Activity: When a line of the records contains "needs", copy it.

----------------------------------------

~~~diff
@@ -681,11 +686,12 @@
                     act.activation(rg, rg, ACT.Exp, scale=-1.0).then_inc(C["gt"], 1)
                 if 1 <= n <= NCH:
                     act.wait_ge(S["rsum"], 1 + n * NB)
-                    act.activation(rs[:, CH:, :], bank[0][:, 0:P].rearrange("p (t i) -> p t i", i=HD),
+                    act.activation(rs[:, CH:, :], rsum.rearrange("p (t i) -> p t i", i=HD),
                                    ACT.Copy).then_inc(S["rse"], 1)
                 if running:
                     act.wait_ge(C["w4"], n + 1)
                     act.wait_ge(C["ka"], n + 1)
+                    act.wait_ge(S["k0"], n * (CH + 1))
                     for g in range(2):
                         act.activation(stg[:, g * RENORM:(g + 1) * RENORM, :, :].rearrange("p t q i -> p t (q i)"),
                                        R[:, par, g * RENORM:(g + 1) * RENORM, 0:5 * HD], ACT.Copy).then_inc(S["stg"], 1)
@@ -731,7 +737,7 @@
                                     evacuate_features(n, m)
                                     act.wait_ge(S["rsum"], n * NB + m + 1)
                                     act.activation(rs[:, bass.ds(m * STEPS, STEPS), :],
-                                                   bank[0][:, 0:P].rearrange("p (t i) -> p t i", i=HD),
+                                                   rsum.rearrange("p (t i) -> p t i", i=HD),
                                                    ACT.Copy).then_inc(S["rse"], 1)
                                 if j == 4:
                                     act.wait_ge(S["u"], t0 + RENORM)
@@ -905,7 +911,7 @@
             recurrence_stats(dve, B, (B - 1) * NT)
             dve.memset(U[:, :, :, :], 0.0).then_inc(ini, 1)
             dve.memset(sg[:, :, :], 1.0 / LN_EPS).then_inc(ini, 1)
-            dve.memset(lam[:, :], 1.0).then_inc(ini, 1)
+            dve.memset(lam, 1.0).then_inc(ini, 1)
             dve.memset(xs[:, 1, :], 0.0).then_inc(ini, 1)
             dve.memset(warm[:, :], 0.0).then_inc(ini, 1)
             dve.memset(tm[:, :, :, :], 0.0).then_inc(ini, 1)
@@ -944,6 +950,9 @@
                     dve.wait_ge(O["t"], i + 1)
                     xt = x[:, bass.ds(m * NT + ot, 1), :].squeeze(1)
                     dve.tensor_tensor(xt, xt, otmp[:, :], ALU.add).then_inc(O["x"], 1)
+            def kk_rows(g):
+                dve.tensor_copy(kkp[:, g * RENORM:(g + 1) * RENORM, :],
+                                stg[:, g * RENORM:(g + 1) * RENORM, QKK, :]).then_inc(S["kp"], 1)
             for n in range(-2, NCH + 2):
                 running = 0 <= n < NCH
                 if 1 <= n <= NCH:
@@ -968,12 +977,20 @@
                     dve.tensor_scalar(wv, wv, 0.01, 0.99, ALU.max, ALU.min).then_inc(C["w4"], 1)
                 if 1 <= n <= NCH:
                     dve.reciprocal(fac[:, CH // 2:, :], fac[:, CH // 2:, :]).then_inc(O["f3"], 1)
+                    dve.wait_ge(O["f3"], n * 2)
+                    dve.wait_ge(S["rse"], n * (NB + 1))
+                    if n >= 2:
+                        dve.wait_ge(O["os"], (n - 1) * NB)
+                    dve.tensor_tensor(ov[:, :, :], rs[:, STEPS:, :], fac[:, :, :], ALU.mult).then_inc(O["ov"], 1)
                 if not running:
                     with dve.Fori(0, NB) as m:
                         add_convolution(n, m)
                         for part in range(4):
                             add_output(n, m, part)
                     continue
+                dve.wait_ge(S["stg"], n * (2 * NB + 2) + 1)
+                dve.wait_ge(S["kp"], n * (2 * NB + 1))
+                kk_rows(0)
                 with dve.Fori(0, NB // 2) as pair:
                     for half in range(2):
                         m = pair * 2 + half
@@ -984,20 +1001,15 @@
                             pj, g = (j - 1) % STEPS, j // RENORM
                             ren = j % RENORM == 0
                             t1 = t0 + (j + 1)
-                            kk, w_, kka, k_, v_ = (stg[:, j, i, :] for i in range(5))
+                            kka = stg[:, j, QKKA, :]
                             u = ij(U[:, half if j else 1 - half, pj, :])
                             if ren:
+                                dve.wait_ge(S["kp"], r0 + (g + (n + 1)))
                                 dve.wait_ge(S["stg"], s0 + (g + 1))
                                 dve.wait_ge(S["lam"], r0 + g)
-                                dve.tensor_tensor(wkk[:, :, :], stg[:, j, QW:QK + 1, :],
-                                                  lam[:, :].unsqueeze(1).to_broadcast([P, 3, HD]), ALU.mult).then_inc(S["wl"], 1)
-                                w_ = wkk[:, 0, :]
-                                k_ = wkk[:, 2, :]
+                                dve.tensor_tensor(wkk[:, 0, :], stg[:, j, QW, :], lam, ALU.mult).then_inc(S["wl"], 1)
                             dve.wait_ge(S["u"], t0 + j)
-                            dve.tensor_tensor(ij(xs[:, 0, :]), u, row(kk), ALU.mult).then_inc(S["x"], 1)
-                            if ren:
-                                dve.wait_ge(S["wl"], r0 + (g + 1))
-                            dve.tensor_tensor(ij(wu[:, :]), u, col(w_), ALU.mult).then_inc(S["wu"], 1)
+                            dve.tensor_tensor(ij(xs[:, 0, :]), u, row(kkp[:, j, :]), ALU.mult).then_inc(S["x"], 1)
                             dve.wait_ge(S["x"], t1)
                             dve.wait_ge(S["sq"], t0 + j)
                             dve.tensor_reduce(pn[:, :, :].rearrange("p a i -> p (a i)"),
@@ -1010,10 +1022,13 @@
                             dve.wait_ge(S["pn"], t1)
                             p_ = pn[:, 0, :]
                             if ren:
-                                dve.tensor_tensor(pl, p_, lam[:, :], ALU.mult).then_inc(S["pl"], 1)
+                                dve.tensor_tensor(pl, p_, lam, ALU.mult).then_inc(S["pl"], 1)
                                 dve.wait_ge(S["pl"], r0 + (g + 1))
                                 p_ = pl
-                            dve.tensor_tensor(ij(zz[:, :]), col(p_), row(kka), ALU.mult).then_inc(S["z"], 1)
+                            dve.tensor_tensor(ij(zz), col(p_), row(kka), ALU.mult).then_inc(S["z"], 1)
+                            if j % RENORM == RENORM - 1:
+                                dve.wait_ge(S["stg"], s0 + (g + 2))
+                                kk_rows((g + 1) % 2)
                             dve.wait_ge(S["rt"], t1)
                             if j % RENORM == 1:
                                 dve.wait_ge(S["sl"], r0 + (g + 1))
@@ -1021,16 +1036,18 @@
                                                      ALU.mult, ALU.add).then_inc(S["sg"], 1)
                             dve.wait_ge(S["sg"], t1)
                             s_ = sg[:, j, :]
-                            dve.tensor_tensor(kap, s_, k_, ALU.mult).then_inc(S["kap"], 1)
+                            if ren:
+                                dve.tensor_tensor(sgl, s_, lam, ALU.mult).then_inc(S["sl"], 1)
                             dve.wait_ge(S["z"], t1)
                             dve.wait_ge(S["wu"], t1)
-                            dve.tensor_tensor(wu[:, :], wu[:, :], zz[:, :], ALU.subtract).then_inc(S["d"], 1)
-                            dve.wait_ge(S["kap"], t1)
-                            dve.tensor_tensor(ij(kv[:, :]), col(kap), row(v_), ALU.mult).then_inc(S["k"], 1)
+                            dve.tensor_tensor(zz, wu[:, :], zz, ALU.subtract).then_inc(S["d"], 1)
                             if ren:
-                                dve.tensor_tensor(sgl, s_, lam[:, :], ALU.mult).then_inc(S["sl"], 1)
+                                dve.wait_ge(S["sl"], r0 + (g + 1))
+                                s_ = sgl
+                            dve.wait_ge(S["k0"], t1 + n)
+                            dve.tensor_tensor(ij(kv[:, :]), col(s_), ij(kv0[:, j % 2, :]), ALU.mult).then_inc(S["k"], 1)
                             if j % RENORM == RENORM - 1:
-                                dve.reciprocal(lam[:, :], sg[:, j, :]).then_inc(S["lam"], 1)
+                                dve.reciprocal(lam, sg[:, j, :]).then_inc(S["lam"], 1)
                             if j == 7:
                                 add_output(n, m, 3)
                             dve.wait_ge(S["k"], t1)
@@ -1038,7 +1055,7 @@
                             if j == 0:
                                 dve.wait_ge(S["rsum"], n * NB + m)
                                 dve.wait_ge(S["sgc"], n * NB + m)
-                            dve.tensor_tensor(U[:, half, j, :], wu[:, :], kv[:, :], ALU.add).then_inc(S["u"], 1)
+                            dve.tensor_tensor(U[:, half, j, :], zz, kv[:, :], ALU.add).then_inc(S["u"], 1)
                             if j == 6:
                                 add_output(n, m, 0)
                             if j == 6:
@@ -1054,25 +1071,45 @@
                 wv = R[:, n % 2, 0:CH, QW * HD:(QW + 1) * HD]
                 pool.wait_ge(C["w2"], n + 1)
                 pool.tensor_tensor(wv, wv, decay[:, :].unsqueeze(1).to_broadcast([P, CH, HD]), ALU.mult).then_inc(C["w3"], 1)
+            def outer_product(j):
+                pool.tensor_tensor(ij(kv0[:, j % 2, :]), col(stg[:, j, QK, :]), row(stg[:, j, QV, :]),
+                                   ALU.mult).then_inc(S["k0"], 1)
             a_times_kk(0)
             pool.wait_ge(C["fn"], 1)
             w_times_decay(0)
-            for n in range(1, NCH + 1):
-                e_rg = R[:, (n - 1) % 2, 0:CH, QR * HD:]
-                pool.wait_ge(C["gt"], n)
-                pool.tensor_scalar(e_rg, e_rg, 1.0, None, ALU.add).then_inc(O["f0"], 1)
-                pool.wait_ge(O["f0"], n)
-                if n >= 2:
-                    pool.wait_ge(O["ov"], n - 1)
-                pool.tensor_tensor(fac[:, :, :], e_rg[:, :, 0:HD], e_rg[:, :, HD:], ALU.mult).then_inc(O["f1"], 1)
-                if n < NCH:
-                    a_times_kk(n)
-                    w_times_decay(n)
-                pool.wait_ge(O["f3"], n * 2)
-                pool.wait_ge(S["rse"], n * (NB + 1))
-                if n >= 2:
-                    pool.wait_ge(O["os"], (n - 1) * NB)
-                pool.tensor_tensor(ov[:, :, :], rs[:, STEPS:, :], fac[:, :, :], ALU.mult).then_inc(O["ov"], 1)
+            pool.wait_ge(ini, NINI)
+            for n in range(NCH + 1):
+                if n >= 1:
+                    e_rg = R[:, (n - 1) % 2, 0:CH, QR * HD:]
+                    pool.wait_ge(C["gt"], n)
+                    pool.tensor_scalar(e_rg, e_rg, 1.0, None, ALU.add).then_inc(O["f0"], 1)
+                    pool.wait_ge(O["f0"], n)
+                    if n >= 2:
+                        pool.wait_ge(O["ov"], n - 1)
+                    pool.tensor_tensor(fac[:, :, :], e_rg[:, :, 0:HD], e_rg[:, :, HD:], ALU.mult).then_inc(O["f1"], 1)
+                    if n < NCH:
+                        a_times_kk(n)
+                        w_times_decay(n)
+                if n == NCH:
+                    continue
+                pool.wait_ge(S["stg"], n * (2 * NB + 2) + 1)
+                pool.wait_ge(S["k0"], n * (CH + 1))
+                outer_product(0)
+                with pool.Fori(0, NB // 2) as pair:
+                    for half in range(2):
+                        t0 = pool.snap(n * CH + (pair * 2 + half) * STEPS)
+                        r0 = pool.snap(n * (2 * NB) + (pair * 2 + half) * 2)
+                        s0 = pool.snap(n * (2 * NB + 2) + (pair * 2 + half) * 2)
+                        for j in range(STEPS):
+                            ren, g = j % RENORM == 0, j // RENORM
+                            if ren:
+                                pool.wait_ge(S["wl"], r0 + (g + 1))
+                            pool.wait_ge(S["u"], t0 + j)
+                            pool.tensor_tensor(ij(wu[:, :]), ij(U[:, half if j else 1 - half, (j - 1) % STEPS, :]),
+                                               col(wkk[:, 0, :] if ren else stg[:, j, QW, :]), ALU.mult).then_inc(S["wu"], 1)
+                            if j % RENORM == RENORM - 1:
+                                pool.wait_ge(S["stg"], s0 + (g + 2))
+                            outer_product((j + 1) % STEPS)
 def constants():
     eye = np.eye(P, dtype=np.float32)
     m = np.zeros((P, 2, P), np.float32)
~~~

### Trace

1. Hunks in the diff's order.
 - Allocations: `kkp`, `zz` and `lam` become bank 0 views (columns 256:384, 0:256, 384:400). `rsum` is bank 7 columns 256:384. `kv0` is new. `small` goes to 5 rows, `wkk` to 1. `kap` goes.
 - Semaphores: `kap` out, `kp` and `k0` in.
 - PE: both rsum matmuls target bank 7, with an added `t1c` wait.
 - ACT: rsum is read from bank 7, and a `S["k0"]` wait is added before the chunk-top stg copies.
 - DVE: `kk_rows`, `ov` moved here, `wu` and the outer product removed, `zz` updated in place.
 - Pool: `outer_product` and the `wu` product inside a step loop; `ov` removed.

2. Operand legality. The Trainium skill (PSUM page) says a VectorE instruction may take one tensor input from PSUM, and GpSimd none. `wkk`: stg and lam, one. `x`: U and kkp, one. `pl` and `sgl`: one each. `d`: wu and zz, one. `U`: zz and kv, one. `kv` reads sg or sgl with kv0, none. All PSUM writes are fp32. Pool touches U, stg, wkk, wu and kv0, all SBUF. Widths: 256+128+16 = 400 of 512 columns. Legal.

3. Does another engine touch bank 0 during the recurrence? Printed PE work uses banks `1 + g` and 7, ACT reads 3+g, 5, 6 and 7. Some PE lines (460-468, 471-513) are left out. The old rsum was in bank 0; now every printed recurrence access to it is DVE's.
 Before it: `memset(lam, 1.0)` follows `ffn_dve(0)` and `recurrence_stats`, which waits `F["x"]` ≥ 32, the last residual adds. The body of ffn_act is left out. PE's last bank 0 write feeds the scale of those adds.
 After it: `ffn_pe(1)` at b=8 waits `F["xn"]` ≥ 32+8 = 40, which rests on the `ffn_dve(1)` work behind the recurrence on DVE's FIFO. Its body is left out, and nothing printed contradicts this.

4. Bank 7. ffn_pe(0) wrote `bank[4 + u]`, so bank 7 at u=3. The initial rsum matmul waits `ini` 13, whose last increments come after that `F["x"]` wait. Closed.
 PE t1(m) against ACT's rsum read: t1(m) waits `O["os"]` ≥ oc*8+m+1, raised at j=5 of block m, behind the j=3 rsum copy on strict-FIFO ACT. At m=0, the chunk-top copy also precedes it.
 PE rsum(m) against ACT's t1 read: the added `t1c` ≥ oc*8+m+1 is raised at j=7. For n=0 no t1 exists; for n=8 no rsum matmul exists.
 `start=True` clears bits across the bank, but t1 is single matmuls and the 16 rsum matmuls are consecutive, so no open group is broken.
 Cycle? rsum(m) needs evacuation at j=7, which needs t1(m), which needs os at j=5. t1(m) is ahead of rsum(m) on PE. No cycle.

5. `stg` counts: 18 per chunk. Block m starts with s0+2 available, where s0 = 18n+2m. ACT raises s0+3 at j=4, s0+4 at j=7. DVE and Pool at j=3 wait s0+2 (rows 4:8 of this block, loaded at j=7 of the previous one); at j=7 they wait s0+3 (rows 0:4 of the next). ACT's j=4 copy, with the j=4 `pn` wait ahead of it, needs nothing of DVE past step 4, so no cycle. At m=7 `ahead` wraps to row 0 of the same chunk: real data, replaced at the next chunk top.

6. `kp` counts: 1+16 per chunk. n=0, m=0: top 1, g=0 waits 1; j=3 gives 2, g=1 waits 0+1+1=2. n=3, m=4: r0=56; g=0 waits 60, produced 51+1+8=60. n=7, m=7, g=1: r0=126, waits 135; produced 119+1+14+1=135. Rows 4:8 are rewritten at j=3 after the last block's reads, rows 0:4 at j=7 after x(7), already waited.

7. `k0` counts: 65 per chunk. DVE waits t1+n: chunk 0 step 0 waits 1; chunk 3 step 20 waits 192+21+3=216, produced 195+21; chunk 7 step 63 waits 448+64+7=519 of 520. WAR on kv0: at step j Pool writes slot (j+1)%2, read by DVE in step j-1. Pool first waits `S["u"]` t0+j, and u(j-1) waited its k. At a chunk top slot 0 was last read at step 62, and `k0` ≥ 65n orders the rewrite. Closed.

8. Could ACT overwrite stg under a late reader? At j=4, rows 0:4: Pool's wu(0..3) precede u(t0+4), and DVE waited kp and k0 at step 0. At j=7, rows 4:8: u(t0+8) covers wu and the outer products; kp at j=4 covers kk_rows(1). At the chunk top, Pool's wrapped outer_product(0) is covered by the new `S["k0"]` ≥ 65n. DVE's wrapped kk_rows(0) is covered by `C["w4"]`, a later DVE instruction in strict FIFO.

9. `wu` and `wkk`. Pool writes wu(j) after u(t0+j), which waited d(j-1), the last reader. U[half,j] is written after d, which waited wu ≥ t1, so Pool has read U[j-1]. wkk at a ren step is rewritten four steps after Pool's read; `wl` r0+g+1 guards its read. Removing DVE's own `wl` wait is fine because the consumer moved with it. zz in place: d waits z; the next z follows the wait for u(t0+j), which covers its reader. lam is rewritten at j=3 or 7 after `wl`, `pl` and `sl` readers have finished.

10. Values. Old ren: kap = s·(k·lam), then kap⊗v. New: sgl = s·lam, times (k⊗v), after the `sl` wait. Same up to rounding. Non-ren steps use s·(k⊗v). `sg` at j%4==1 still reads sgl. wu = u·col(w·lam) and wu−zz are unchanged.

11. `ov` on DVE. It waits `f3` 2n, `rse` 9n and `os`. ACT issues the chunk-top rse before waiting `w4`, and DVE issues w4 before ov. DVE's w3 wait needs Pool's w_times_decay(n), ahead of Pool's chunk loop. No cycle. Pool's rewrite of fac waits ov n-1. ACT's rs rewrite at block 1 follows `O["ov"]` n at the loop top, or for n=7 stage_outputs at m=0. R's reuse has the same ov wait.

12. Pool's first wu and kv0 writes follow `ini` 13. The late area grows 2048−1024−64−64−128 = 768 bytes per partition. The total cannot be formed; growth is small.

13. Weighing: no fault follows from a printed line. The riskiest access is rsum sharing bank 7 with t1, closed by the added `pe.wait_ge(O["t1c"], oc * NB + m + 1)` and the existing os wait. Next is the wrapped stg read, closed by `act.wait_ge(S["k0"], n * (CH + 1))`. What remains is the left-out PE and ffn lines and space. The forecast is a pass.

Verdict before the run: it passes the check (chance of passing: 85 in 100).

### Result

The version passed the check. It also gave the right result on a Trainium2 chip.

----------------------------------------

Output for this task:
 Cycle? rsum(m) needs evacuation at j=7, which needs t1(m), which needs os at j=5. t1(m) is ahead of rsum(m) on PE. No cycle.
5. `stg` counts: 18 per chunk. Block m starts with s0+2 available, where s0 = 18n+2m. ACT raises s0+3 at j=4, s0+4 at j=7. DVE and Pool at j=3 wait s0+2 (rows 4:8 of this block, loaded at j=7 of the previous one); at j=7 they wait s0+3 (rows 0:4 of the next). ACT's j=4 copy, with the j=4 `pn` wait ahead of it, needs nothing of DVE past step 4, so no cycle. At m=7 `ahead` wraps to row 0 of the same chunk: real data, replaced at the next chunk top.
11. `ov` on DVE. It waits `f3` 2n, `rse` 9n and `os`. ACT issues the chunk-top rse before waiting `w4`, and DVE issues w4 before ov. DVE's w3 wait needs Pool's w_times_decay(n), ahead of Pool's chunk loop. No cycle. Pool's rewrite of fac waits ov n-1. ACT's rs rewrite at block 1 follows `O["ov"]` n at the loop top, or for n=7 stage_outputs at m=0. R's reuse has the same ov wait.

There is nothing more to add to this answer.